Endpoint classification efficacy study
Intervention model single group assignment
Masking open label
Primary purpose treatment
Arm
(Experimental)
Switch from Atripla (EFV/FTC/TDF) to raltegravir (RAL) + truvada (FTC/TDF). Raltegravir will be administered 400mg twice-a-day.
switch efavirenz (efv) to raltegravir (ral) raltegravir (Isentress) 400mg BID

Primary Outcomes

Measure
Neurometabolites based on MRS
time frame: 8 weeks
Neural activation networks using fMRI
time frame: 8 weeks

Secondary Outcomes

Measure
Other neurometabolite changes measured by MRS
time frame: 8 weeks
Neurocognitive changes
time frame: 8 weeks
Fasting lipid profile
time frame: 8 weeks
Sleep quality
time frame: 8 weeks
ART regimen preference
time frame: 8 weeks
Markers of immune activation
time frame: 8 weeks
Change in level of EFV and metabolites
time frame: 8 weeks

Eligibility Criteria

Male or female participants from 18 years up to 65 years old.

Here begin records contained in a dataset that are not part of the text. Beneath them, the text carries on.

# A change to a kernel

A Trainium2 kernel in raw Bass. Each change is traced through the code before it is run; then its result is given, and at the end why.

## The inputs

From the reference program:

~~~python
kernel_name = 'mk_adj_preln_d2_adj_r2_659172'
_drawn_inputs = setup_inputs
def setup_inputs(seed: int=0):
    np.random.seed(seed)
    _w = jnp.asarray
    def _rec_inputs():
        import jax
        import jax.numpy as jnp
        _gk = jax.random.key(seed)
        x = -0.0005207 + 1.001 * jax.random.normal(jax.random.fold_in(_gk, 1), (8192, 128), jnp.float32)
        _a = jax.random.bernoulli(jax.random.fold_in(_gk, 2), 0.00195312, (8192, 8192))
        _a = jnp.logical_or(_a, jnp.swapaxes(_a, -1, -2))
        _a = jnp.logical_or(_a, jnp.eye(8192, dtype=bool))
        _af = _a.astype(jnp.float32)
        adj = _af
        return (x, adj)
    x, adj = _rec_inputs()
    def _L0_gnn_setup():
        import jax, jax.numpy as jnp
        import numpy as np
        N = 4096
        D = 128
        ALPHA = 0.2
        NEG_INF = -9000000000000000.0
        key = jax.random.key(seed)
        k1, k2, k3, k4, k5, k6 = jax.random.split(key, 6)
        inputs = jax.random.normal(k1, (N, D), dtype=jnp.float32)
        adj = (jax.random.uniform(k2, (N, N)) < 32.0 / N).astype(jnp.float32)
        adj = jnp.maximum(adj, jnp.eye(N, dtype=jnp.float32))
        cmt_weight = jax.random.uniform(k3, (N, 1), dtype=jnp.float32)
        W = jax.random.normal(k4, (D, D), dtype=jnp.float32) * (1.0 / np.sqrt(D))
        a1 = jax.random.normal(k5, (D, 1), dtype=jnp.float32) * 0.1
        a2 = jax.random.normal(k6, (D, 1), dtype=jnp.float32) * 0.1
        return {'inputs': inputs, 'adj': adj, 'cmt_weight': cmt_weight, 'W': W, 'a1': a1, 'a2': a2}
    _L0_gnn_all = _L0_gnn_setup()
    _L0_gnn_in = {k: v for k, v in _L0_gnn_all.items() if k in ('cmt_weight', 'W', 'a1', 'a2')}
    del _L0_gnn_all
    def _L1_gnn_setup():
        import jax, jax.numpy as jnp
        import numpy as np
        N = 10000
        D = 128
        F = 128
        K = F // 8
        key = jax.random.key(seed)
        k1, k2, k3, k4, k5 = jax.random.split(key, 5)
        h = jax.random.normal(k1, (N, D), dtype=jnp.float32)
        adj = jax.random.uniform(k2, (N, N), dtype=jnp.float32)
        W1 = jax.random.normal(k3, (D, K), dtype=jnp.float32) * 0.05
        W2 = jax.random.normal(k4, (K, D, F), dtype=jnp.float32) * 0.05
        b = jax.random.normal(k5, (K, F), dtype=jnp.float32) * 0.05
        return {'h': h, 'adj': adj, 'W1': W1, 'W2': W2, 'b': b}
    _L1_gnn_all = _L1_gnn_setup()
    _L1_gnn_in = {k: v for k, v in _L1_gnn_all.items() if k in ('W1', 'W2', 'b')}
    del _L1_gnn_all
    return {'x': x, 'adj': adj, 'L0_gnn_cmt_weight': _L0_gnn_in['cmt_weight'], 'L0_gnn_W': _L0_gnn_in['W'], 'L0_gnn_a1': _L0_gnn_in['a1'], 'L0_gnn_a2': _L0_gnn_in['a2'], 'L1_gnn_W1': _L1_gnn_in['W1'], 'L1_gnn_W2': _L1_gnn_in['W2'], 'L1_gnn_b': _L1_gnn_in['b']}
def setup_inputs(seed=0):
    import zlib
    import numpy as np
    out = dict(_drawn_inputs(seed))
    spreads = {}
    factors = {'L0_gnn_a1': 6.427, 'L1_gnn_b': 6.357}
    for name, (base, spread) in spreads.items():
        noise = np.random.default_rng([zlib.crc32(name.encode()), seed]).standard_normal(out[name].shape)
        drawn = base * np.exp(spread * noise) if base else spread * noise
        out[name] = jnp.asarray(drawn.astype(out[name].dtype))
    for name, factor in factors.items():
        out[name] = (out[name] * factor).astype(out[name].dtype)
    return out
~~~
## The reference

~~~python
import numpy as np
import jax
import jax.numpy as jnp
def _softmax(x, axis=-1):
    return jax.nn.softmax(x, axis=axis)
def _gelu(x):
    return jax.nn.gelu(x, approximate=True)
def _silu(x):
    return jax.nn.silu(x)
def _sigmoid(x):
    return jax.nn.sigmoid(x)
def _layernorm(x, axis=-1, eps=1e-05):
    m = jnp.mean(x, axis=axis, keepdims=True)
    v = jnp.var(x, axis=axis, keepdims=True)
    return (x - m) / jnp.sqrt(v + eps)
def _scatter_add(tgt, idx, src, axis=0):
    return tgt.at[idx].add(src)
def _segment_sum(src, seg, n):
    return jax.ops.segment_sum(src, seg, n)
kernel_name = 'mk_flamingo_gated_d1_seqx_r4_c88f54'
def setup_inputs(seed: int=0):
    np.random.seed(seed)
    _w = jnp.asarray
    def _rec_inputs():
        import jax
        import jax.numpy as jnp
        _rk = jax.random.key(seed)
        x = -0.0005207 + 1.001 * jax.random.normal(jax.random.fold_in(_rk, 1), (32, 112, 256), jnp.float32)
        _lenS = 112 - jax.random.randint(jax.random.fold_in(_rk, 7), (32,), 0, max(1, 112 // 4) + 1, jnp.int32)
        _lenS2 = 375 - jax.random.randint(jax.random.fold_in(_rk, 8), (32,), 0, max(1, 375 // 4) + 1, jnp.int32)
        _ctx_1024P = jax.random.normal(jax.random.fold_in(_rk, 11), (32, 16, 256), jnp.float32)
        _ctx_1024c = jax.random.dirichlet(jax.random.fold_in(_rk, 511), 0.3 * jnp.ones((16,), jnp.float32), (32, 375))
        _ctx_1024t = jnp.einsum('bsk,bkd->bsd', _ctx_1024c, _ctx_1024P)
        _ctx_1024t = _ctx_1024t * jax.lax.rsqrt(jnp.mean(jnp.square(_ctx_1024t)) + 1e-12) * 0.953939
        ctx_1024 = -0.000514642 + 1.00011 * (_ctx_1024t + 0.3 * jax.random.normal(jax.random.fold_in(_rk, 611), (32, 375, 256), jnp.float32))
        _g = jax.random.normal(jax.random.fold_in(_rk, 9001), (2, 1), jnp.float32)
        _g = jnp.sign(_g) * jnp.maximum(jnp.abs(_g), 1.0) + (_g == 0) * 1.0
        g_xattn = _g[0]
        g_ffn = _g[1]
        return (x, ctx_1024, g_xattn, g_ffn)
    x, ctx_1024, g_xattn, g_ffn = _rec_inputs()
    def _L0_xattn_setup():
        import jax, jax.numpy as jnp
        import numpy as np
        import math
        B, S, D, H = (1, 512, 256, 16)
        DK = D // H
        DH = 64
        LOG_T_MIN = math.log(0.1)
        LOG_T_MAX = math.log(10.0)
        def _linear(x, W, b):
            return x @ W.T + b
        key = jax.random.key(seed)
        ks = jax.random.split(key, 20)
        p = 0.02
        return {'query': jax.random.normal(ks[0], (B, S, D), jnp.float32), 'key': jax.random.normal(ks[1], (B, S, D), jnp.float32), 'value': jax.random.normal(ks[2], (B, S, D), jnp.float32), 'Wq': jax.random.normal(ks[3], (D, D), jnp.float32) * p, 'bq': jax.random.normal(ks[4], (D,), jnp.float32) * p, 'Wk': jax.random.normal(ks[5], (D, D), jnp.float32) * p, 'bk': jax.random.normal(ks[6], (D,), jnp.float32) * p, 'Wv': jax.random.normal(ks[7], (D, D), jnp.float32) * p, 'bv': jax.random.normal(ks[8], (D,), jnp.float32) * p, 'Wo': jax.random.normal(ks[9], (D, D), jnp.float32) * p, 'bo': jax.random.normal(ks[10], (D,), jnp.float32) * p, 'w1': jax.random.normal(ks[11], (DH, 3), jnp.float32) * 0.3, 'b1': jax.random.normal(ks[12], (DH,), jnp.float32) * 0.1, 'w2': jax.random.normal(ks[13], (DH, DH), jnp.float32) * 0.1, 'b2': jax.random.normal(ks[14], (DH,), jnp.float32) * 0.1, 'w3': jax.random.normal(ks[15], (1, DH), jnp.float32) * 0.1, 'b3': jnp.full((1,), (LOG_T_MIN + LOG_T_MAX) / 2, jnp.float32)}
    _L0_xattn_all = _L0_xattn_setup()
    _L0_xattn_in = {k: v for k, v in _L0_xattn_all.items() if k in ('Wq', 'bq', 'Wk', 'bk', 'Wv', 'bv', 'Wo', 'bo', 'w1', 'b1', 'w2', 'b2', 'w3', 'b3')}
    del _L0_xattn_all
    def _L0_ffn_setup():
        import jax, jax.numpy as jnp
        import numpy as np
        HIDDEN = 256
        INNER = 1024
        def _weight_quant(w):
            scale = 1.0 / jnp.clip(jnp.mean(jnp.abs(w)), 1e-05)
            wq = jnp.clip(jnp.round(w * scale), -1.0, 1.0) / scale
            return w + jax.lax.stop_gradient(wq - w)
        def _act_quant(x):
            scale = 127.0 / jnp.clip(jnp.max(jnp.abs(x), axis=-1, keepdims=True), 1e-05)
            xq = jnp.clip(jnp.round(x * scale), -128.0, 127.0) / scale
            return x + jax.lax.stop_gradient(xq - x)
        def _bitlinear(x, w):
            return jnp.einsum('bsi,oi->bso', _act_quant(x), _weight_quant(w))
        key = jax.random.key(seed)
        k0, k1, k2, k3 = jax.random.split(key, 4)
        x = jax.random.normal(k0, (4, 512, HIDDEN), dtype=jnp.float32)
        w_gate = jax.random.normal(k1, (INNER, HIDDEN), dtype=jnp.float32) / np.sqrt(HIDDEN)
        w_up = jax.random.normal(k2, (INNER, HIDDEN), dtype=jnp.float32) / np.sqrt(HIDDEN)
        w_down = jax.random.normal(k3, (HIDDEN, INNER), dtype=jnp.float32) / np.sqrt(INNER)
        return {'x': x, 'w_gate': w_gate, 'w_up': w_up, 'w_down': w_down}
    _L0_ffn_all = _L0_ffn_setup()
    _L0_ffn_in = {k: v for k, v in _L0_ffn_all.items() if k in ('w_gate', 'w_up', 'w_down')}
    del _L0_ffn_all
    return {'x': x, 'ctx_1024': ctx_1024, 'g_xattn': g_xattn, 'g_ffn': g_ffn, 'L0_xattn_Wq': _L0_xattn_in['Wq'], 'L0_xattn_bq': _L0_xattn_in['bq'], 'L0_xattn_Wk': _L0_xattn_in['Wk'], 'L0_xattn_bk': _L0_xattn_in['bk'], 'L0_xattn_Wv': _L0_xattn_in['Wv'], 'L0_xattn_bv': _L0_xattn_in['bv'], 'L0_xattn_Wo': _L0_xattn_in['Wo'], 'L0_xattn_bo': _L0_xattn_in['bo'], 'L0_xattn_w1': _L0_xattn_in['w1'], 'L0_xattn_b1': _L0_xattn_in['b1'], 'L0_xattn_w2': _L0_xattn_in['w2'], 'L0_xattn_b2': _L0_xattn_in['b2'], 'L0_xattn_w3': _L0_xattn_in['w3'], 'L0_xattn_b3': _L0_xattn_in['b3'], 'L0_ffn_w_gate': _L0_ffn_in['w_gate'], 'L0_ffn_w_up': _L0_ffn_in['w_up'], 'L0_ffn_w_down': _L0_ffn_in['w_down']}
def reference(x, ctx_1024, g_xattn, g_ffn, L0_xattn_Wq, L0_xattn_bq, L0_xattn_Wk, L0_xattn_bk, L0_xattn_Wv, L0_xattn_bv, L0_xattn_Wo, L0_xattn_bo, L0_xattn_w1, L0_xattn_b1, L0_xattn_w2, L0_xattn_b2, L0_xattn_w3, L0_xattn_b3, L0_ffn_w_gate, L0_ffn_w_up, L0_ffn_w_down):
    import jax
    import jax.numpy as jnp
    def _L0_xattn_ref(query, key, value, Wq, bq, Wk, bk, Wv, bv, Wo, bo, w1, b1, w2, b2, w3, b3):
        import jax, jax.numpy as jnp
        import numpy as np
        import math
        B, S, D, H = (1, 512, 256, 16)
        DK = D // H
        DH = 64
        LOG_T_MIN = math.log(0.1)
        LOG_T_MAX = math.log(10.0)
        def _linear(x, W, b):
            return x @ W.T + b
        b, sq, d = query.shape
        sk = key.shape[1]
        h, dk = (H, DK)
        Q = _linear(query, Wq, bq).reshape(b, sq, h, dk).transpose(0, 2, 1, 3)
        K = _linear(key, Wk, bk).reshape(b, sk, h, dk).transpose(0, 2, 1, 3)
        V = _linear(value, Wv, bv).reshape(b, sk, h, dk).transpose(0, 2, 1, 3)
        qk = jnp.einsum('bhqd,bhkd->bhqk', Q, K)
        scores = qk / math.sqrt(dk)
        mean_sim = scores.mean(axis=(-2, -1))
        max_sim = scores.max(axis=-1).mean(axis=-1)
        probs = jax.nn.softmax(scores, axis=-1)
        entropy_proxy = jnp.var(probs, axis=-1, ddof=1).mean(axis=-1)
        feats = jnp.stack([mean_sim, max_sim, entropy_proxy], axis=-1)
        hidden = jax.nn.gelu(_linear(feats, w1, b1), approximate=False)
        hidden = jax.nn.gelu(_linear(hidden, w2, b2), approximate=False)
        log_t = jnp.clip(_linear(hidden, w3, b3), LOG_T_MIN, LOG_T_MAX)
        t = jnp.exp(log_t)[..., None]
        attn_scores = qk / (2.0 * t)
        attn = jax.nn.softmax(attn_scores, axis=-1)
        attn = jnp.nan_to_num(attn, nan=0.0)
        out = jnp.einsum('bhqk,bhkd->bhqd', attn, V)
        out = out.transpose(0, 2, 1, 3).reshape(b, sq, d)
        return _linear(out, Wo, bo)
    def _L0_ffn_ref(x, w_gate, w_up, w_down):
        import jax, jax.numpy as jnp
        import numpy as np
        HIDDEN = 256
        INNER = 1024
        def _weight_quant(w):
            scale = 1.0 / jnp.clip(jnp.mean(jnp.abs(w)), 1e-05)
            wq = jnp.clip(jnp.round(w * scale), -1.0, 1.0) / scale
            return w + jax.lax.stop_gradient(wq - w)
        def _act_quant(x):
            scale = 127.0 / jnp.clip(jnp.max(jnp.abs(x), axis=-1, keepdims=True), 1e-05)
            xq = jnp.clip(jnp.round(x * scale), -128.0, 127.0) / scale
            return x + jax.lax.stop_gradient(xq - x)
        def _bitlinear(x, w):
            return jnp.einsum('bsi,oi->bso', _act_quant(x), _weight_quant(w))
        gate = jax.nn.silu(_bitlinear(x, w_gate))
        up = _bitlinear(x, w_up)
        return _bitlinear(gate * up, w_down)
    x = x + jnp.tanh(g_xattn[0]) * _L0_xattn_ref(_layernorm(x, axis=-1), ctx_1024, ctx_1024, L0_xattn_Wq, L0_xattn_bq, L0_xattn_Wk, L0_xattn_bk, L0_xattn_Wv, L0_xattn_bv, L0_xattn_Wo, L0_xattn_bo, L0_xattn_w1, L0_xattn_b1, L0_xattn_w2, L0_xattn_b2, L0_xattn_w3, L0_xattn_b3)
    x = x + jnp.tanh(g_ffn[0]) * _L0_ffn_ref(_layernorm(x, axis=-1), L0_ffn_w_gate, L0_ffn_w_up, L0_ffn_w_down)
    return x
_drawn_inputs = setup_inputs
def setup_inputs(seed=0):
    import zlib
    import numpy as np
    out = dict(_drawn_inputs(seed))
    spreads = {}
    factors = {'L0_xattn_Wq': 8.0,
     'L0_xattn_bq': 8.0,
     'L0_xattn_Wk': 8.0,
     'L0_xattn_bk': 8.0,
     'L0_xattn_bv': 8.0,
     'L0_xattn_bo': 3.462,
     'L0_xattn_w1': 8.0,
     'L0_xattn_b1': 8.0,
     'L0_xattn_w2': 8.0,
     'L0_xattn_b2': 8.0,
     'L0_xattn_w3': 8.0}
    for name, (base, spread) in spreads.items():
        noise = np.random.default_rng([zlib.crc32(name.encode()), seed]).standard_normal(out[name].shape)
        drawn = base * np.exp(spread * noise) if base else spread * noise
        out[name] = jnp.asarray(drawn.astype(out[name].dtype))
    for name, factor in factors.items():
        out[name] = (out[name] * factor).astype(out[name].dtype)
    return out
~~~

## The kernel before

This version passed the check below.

Inclusion Criteria: 1. Chronic HIV-infected individuals on suppressive regimen with EFV/FTC/TDF, for at least 6 months 2. Undetectable HIV-1 RNA virus load for at least 6 months 3. No co-infections with active hepatitis B and C 4. Presence of at least moderate symptoms on 2 out of 3 subcores on the DASS 5. No known active HIV-related and non-HIV related CNS infections 6. Estimated glomerular filtration rate (EGFR) >60 ml/min 7. Consent to switching to EVG/COBI/FTC/TDF 8. Ages 18 - 65 Exclusion Criteria: 1. History of CNS opportunistic infections or active CNS infections 2. History of severe psychiatric disorder (excluding depression and anxiety) 3. History of chronic neurological disorders, such as epilepsy or multiple sclerosis 4. History of or current significant substance abuse or dependence and/or heavy alcohol use (>12 oz/wk) 5. Any women who may be pregnant (positive urine pregnancy test or unprotected sex in 2 weeks prior to scan) or known to be pregnant 6. Contraindications to undergoing fMRI, including metallic implants, claustrophobia, and medical conditions or medications that significantly affect cerebral blood flow or function.

Additional Information

Official title Advanced Neuroimaging Evaluation of the Central Nervous System Biological Changes Associated With Efavirenz Therapy Switch to an Raltegravir-based Regimen
Principal investigator Nina Lin, MD
Trial information was received from ClinicalTrials.gov and was last updated in April 2016.
Information provided to ClinicalTrials.gov by Massachusetts General Hospital.